SEOUL, South Korea — An estimated 4,700 North Korean soldiers have been killed or wounded while fighting alongside Russia against Ukrainian forces, South Korea’s spy agency told lawmakers Wednesday.

The assessment came two days after North Korea confirmed for the first time that it had sent combat troops to help Russia recapture parts of the Kursk region, which it lost control of to a surprise Ukrainian incursion last year.

In a closed-door parliamentary committee briefing, South Korea’s National Intelligence Service said North Korea had suffered 4,700 casualties, including 600 deaths, on the Russia-Ukraine battlefronts, according to Lee Seong Kweun, one of the lawmakers who attended the meeting.

Lee told reporters the NIS said that 2,000 injured North Korean soldiers were repatriated to North Korea by air or train between January and March. He cited the NIS as saying the dead North Korean soldiers were cremated in Russia before their remains were sent back home.

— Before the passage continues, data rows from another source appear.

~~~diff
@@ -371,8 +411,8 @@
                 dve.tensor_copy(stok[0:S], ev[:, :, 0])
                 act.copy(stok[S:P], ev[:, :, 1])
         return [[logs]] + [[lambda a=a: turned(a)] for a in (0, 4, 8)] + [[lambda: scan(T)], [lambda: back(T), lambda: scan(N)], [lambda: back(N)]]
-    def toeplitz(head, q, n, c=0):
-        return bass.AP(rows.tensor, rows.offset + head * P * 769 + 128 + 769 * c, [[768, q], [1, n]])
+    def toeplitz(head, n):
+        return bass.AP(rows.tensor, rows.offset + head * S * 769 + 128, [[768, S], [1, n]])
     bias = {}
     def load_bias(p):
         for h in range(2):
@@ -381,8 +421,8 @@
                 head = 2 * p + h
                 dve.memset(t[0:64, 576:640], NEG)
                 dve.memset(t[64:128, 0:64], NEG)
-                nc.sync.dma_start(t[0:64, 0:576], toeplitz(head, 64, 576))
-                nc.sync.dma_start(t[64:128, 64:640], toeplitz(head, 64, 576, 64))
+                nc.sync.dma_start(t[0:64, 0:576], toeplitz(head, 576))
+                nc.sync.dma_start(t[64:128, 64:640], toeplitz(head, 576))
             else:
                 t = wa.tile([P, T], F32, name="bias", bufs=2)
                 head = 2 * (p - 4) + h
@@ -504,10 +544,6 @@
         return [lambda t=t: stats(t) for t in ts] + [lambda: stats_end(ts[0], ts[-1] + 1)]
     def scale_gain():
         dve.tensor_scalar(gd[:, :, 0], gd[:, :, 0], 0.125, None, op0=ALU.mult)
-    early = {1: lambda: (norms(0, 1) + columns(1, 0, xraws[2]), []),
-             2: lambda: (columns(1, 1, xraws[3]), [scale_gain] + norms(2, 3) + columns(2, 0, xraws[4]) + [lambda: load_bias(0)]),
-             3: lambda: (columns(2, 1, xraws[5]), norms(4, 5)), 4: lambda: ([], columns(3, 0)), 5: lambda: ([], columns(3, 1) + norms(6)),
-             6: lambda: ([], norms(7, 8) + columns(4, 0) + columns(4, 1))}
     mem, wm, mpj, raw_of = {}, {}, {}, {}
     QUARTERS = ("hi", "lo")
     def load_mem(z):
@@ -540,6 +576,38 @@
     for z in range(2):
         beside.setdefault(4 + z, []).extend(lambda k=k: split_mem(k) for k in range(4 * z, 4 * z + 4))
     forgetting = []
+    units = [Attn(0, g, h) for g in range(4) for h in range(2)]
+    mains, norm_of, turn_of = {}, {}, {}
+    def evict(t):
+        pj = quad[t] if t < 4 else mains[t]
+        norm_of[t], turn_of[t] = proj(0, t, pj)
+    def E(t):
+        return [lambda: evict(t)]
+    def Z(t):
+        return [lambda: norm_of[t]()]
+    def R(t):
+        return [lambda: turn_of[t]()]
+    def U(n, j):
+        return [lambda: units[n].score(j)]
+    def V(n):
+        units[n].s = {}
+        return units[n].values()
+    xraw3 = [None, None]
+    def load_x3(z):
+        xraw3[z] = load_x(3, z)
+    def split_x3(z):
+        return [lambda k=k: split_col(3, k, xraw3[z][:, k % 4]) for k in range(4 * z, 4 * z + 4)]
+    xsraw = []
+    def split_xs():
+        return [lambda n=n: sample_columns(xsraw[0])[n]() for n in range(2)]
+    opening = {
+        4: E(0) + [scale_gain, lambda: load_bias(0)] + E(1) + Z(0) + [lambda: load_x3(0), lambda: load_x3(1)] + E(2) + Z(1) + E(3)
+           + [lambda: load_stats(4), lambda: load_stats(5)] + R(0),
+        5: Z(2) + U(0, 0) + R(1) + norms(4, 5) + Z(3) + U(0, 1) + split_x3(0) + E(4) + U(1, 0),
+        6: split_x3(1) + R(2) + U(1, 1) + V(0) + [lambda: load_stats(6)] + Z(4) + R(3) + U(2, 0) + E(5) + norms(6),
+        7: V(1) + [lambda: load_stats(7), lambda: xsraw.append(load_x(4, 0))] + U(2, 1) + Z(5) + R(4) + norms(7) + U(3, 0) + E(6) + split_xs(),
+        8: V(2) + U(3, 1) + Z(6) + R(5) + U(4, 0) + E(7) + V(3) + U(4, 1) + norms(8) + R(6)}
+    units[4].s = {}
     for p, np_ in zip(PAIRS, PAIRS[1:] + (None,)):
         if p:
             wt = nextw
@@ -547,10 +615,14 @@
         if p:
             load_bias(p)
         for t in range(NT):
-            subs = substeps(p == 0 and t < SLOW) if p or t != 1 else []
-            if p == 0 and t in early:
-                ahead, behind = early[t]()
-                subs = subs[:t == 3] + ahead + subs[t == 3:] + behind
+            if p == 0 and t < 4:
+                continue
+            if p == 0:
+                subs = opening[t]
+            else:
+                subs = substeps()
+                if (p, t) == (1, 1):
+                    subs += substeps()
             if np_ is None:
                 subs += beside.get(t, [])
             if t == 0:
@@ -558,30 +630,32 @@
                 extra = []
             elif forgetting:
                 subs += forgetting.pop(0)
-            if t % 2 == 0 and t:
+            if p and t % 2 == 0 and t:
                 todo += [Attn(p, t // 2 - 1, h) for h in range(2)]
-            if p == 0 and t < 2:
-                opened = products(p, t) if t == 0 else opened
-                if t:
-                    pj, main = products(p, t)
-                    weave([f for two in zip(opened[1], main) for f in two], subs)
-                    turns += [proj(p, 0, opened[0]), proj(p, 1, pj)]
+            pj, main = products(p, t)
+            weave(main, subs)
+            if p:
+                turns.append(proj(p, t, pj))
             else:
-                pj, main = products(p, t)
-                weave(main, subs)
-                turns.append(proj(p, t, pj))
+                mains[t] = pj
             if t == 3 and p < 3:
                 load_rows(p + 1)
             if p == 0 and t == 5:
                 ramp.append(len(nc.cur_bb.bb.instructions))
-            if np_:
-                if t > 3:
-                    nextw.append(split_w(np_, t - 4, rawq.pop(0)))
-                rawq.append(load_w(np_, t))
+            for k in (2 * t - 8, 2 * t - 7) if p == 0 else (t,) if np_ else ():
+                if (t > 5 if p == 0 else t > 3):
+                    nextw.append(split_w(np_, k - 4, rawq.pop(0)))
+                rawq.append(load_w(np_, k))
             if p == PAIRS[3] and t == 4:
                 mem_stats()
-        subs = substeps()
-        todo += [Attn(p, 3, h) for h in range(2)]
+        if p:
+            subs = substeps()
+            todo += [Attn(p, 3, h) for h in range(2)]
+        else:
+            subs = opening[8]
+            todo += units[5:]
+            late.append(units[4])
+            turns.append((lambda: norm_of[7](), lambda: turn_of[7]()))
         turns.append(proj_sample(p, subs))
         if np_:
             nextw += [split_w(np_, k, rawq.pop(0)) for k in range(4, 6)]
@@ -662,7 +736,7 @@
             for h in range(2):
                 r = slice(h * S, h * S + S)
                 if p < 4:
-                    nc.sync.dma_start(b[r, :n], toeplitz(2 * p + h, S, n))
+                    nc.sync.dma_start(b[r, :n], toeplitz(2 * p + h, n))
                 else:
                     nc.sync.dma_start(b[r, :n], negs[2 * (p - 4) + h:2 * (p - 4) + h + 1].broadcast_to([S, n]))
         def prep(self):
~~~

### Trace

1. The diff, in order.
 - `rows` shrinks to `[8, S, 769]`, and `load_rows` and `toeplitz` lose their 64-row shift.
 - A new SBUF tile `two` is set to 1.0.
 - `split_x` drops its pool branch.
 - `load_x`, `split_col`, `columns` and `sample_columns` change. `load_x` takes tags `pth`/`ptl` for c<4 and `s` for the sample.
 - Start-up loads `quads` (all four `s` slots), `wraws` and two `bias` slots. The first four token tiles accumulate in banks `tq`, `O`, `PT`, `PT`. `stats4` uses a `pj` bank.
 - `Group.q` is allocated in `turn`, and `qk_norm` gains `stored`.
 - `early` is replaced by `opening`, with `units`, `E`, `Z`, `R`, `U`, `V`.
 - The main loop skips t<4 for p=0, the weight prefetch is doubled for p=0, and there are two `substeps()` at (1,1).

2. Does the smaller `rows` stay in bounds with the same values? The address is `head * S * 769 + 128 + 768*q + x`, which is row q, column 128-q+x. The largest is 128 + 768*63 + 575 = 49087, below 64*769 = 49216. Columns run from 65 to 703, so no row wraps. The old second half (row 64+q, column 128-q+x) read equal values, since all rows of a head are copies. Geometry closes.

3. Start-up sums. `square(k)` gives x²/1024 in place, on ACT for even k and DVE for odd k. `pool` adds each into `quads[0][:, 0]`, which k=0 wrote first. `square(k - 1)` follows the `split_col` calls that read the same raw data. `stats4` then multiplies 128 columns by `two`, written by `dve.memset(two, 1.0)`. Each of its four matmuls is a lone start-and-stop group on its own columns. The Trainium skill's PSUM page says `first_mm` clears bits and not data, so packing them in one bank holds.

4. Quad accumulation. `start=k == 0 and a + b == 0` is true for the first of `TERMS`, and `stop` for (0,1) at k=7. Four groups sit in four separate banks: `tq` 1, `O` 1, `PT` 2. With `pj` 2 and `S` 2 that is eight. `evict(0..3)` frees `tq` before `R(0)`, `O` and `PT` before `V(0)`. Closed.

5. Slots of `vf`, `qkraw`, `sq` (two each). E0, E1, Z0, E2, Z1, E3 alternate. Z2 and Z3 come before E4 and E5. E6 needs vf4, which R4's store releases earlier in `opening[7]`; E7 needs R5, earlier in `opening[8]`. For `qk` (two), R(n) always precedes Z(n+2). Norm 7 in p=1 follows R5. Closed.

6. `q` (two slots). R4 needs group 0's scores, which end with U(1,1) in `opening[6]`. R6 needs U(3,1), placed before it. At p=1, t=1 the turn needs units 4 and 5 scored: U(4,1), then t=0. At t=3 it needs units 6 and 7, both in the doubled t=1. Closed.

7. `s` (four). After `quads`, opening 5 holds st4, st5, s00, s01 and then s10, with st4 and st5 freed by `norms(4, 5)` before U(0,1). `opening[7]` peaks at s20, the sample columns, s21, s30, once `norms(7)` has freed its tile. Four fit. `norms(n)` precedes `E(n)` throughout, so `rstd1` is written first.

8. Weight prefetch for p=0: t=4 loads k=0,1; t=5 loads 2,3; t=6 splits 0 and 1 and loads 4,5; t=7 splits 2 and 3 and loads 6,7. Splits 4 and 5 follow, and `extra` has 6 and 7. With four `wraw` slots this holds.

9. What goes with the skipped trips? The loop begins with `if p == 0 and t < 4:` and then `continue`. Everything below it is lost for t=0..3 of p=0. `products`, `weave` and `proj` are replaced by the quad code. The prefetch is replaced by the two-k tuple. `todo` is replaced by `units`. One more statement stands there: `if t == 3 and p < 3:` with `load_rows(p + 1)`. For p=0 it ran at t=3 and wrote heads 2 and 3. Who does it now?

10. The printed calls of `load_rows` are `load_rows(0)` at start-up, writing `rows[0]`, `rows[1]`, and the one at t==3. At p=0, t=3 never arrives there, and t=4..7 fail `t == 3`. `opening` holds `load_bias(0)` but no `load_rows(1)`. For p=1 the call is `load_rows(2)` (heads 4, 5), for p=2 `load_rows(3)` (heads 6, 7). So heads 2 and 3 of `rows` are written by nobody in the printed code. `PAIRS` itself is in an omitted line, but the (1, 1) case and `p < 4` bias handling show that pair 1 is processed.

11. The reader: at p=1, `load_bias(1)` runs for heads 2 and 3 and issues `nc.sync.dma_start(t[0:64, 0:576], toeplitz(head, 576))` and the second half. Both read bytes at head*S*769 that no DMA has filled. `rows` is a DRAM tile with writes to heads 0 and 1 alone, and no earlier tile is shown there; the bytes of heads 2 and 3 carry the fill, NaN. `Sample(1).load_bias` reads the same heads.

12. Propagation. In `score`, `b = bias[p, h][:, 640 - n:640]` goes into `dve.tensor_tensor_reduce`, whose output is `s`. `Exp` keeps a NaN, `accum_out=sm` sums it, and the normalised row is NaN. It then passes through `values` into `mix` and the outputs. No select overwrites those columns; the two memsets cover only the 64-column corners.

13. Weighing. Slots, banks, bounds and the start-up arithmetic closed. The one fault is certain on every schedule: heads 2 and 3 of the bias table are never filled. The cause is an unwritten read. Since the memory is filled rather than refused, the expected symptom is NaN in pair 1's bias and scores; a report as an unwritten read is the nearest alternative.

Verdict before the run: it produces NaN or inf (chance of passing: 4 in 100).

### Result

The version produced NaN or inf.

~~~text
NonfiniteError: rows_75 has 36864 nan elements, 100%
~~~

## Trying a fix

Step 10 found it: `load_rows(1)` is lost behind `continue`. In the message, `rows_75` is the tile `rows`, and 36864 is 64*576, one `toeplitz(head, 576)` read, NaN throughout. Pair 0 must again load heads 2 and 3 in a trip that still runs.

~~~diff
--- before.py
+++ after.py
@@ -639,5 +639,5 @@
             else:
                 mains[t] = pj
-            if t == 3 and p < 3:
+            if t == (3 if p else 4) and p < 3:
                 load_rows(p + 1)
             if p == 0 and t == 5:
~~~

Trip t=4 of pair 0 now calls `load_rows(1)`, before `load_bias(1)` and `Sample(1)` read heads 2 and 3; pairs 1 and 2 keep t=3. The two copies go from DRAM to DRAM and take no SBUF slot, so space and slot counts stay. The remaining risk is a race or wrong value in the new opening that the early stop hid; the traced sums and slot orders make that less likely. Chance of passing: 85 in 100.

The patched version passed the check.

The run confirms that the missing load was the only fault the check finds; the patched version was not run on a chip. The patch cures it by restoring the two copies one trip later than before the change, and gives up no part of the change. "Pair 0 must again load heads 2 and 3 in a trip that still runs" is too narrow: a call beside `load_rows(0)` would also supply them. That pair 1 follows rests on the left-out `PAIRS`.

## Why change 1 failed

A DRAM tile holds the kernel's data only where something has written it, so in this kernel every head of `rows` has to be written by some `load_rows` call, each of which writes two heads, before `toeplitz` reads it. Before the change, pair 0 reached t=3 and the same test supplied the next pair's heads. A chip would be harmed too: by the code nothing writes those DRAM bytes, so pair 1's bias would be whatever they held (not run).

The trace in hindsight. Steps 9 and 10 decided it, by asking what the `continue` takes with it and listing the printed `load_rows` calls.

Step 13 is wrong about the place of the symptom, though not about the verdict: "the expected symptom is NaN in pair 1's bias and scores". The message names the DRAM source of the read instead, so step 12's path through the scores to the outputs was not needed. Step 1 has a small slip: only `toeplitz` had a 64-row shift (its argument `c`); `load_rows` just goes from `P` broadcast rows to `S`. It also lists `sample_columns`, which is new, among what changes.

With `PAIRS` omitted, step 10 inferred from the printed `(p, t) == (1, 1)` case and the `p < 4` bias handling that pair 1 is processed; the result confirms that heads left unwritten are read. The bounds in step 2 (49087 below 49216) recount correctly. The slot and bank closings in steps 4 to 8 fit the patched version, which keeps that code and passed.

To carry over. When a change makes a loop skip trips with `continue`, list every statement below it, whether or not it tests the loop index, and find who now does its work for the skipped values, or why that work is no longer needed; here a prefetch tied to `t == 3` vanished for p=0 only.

In January, the NIS said about 300 North Korean soldiers had died and another 2,700 had been injured, and the South Korean military increased the estimated casualties to 4,000 last month.

On Monday, North Korea announced that leader Kim Jong Un had decided to dispatch troops to “annihilate and wipe out the Ukrainian neo-Nazi occupiers and liberate the Kursk area in cooperation with the Russian armed forces.” Russian President Vladimir Putin later issued a statement thanking North Korea and promising not to forget the sacrifices of North Korean soldiers.

Both Kim and Putin said the North Korean deployment was made under their countries’ landmark 2024 defense treaty, which requires each side to provide aid if the other is attacked. The U.S., South Korea and their partners say North Korea has been supplying vast amounts of conventional weapons to replenish Russia’s depleted stocks as well. They suspect Russia is providing North Korea with military and economic assistance in return.

U.S., South Korean and Ukraine officials have said North Korea dispatched 10,000-12,000 troops to Russia last fall. South Korea’s military said in March that North Korea sent about 3,000 additional troops to Russia earlier this year.

During its Wednesday briefing, the NIS said it assessed that Russia has given North Korea air defense missiles, electronic warfare equipment, drones and technology for spy satellite launches, according to Kim Byung-kee, another lawmaker who attended the NIS briefing.

Kim quoted the NIS as saying that 15,000 North Korean laborers have also been sent to Russia under bilateral industrial cooperation programs. The lawmaker said the amount of North Korean missiles and artillery sent to Russia was worth billions of dollars but the NIS hasn’t detected signs that Russia has sent North Korea cash remittances for them.